I have a correct solution but it involves an ugly second loop to calculate the interpolation for the bottom right cell. The top left, top right, bottom left are all calculated cleanly in my first loop. But I could not do the same approach for the bottom right cell due to needing to look at the adjacent uncalculated values.

Is there a better approach?

Here is my code:

def bilinear(x_in):
  x_out = np.zeros(( x_in.shape[0]*2, x_in.shape[1]*2 ))
  x_in_pad = np.zeros((x_in.shape[0]+1, x_in.shape[1]+1))
  x_in_pad[0:x_in.shape[0],0:x_in.shape[1]] = x_in
  height, width = x_in.shape
  height_out = height * 2
  width_out = width * 2
  for y in range(0, height_out, 2):
    for x in range(0, width_out, 2):
      y_start = y // 2
      x_start = x // 2
      anchor_value = x_in_pad[y_start, x_start]
      right_value = x_in_pad[y_start, x_start + 1]
      down_value = x_in_pad[y_start + 1, x_start]

      x_out[y, x] = anchor_value
      x_out[y, x + 1] = np.ceil((anchor_value + right_value)/2)
      x_out[y + 1, x] = np.ceil((anchor_value + down_value)/2)

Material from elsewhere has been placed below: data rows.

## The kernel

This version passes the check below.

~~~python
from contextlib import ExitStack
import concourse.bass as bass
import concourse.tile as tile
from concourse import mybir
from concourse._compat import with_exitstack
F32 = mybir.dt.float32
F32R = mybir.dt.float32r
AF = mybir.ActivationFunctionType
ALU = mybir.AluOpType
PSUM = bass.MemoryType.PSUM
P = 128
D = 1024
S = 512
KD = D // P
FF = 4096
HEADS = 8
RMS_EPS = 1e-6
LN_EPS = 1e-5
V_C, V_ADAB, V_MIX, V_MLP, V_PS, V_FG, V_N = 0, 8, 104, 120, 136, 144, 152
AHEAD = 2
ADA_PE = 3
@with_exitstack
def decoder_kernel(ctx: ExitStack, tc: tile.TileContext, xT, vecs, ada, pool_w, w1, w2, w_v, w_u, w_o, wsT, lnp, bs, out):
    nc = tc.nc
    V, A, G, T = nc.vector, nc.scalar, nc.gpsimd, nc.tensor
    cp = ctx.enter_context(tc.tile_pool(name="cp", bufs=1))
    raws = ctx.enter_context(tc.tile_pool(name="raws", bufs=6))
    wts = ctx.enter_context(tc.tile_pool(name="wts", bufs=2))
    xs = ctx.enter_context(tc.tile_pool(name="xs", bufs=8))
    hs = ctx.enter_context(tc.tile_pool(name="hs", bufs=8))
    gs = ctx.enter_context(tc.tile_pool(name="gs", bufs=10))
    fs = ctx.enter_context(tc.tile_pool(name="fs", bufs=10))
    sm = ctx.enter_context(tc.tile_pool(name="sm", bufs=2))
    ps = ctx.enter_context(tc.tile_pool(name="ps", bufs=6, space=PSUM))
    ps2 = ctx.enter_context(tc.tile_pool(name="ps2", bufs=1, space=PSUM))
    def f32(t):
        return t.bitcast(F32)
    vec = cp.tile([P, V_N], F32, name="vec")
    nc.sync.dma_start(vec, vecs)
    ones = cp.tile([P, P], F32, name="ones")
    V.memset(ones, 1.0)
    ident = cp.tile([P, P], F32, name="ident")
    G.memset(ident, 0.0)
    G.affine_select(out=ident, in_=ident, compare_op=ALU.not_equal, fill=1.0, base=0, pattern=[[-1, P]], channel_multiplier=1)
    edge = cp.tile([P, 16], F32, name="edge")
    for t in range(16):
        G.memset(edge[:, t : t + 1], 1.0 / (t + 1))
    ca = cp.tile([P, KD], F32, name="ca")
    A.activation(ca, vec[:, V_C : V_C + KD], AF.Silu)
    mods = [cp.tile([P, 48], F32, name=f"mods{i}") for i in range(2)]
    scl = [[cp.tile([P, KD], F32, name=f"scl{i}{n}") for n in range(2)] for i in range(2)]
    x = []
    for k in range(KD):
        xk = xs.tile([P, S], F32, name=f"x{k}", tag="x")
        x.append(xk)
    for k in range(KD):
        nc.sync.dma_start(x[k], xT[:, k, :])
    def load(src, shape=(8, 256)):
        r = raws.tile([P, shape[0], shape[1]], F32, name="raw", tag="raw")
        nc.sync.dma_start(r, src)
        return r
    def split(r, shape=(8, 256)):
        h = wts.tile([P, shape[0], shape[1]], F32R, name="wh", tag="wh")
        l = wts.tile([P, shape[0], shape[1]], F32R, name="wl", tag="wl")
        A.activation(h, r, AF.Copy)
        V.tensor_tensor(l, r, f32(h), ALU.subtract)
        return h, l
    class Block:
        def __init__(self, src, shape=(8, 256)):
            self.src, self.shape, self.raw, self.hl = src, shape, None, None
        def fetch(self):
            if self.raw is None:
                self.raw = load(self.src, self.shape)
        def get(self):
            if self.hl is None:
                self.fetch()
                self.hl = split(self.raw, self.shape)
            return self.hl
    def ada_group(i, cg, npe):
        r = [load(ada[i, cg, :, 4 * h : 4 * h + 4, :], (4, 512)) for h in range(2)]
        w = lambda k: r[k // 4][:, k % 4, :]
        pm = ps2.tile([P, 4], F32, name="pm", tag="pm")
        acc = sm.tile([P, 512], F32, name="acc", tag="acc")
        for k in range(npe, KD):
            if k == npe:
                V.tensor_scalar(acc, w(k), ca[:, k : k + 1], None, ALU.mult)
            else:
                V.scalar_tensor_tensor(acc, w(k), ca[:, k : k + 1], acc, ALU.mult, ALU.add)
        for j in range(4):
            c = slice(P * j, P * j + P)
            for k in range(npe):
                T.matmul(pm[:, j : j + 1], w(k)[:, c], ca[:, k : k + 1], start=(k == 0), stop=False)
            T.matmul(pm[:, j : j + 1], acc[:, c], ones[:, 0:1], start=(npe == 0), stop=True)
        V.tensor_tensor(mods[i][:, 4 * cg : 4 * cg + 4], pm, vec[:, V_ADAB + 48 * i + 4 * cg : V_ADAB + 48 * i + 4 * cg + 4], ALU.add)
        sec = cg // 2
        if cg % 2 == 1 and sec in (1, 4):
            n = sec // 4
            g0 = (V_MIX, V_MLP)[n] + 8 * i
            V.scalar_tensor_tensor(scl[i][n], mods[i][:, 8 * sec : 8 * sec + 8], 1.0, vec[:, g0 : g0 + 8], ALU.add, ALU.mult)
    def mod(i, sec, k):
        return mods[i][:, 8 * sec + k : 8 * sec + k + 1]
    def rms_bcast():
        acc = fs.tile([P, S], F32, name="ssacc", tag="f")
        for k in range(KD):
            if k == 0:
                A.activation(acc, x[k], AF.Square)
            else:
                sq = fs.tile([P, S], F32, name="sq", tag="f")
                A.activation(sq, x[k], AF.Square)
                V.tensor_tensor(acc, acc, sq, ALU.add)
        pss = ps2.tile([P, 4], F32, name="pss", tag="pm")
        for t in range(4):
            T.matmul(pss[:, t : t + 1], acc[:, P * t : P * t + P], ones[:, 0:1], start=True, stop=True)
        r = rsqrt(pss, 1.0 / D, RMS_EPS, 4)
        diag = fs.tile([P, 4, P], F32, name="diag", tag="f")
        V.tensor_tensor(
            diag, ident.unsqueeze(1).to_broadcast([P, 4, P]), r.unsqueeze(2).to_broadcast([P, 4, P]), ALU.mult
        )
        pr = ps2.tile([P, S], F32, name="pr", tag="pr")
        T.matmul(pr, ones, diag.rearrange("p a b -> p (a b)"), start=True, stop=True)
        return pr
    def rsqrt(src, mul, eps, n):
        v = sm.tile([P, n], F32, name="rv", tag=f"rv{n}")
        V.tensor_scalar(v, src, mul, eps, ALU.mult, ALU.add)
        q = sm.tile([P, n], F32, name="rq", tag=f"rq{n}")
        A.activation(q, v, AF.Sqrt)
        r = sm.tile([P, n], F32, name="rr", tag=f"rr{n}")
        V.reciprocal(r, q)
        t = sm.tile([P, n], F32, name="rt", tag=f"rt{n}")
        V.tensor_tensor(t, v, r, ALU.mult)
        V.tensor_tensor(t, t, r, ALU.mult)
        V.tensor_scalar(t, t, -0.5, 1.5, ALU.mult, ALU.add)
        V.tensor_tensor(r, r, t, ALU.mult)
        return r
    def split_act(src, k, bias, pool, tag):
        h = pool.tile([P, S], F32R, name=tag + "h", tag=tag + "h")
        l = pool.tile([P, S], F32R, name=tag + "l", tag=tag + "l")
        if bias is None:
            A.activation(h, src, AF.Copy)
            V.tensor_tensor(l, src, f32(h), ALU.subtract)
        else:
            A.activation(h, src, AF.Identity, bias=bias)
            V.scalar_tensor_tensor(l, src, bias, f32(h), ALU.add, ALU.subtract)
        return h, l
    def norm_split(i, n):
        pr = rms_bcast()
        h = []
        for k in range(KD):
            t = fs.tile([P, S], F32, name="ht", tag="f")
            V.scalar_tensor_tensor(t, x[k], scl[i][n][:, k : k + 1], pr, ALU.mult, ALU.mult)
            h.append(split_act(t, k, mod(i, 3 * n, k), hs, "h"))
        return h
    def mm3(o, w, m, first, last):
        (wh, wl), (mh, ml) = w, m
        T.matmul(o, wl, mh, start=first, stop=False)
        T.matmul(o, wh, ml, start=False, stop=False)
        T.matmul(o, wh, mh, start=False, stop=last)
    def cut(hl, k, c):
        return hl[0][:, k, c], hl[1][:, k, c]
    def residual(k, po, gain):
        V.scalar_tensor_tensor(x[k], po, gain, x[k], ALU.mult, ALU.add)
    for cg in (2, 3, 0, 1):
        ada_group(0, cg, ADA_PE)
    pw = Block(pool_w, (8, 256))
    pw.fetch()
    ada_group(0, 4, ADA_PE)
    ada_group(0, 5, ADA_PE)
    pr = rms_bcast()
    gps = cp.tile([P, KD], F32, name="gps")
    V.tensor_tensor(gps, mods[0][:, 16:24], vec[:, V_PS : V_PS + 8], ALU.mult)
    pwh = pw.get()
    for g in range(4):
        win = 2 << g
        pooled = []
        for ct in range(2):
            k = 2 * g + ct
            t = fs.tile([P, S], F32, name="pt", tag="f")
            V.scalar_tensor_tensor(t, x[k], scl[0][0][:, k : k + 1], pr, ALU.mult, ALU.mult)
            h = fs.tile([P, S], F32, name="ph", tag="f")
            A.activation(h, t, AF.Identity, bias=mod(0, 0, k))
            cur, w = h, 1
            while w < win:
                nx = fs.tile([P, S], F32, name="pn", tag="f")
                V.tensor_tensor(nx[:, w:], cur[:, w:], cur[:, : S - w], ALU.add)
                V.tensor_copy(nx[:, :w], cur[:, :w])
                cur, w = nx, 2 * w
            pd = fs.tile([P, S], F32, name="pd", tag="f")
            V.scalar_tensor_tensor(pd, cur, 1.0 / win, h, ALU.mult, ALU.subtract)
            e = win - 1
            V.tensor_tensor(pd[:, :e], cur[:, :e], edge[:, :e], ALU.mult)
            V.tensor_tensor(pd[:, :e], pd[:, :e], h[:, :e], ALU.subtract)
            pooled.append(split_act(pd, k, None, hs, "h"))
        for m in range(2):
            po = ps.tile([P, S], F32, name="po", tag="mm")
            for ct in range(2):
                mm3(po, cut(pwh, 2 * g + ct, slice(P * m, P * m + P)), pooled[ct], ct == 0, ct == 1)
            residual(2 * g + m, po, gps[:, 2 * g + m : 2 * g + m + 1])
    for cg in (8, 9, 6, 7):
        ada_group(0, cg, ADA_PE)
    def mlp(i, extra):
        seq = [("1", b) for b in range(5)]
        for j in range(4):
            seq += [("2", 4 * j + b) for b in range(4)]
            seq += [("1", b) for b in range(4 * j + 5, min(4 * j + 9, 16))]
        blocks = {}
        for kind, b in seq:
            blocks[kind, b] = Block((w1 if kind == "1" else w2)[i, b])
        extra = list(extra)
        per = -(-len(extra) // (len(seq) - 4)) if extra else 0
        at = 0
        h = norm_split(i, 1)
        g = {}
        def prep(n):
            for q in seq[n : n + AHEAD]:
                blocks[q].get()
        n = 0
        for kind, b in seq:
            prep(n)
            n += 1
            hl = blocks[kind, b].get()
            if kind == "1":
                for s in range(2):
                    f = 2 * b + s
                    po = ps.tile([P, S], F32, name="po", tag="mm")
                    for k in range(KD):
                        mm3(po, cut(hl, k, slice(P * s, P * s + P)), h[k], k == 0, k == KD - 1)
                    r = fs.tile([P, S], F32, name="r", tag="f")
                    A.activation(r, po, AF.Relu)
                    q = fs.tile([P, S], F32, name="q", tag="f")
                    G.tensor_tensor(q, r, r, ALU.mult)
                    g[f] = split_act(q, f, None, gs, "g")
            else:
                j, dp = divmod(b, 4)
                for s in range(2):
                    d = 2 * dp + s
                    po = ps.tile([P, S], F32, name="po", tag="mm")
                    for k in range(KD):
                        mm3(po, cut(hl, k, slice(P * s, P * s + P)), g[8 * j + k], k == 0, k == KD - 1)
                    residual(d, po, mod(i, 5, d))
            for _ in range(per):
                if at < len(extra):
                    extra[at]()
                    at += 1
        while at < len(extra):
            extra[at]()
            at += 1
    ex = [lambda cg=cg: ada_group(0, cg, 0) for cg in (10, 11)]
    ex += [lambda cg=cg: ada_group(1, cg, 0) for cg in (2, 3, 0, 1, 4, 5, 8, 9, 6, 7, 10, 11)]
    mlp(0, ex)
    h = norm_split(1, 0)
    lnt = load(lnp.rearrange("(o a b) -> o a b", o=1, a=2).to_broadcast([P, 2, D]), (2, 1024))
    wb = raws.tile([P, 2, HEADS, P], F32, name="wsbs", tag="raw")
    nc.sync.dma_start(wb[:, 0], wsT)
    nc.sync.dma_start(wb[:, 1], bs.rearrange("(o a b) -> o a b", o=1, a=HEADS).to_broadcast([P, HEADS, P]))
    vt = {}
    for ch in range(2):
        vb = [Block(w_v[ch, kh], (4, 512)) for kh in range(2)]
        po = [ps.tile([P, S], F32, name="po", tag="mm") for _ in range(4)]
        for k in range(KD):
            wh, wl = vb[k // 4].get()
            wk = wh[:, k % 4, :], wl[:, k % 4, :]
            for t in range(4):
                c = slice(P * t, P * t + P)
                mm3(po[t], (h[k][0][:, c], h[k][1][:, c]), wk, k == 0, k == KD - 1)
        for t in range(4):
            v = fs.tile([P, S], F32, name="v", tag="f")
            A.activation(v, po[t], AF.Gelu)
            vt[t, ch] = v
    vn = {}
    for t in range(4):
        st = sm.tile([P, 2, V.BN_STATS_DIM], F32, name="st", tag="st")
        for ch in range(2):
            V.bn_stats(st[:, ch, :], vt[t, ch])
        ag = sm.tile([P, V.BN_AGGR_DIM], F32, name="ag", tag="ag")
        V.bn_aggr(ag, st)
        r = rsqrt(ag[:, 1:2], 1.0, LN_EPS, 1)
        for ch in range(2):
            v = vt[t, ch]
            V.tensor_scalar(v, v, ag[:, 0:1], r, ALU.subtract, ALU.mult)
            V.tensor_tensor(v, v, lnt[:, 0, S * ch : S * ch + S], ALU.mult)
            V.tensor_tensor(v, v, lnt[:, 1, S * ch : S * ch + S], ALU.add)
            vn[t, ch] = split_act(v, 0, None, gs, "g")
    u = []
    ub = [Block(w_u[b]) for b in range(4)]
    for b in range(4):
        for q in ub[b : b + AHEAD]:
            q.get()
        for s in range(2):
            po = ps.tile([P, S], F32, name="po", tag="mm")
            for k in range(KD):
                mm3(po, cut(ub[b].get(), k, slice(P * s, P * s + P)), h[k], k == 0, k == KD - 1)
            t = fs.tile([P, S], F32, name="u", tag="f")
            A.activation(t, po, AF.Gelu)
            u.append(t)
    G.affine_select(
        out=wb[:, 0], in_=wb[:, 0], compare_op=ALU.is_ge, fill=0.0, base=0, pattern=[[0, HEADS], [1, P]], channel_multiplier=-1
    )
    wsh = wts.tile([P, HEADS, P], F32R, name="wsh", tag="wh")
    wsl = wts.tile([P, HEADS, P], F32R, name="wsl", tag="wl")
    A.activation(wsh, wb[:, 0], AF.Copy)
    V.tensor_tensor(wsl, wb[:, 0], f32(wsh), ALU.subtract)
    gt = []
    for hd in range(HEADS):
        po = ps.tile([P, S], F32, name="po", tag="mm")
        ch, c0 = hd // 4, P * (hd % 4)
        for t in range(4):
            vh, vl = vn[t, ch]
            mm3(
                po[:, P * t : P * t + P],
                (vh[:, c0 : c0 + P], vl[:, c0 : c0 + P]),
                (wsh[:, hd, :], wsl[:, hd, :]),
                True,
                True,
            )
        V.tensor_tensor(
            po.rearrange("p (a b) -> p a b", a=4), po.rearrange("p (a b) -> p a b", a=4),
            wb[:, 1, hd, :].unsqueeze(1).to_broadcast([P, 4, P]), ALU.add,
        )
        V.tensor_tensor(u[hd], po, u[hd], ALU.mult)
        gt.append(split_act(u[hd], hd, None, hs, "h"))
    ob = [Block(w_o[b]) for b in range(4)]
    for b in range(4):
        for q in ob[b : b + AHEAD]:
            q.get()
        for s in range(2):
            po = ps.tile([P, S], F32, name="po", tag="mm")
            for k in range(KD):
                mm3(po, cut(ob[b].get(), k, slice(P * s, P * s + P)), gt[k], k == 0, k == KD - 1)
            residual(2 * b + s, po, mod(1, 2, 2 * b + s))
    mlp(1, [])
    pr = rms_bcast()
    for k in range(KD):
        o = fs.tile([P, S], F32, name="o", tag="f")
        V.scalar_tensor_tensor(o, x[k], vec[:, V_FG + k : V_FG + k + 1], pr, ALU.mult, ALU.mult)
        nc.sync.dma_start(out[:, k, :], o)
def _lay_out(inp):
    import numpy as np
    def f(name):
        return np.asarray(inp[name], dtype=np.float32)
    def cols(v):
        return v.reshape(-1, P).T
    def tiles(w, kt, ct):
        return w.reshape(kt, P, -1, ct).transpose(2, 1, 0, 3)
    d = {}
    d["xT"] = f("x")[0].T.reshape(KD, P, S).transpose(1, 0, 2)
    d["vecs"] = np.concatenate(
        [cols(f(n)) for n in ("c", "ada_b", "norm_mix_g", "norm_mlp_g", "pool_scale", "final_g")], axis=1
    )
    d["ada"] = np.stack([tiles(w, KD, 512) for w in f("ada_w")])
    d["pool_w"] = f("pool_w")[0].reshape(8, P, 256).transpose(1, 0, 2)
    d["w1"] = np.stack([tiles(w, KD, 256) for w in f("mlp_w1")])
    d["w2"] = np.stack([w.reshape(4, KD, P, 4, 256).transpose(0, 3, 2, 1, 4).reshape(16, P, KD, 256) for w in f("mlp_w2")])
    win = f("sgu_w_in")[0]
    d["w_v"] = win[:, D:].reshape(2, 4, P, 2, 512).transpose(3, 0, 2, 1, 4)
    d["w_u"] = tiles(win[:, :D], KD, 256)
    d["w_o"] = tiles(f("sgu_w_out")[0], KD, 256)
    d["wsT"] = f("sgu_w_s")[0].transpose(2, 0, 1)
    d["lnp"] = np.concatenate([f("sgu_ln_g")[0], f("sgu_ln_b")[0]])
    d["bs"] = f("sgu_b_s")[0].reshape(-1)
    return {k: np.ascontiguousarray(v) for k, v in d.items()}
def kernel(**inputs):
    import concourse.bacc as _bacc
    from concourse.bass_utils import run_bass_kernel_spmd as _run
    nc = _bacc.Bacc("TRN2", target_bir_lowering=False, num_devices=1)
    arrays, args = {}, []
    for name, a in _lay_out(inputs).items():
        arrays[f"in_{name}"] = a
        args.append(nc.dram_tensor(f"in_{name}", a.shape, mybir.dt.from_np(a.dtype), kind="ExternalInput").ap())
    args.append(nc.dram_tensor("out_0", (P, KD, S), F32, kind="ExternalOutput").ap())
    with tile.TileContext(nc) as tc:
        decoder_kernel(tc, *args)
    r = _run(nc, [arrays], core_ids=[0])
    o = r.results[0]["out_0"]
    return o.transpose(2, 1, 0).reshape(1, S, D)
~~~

  for y in range(0, height_out, 2):
    for x in range(0, width_out, 2):
      right_side = 0
      if x + 2 == width_out:
        right_side = 0
      else:
        right_side = x_out[y + 1, x + 2]
      x_out[y + 1, x + 1] = np.ceil((x_out[y + 1, x] + right_side)/2)
  return x_out

with test data:

print("Original:")
print(orig_2_2)
print("Bilinear:")
print(bilinear(orig_2_2))

yielding

Original:
[[2 4]
 [4 8]]
Bilinear:
[[2. 3. 4. 2.]
 [3. 5. 6. 3.]
 [4. 6. 8. 4.]
 [2. 3. 4. 2.]]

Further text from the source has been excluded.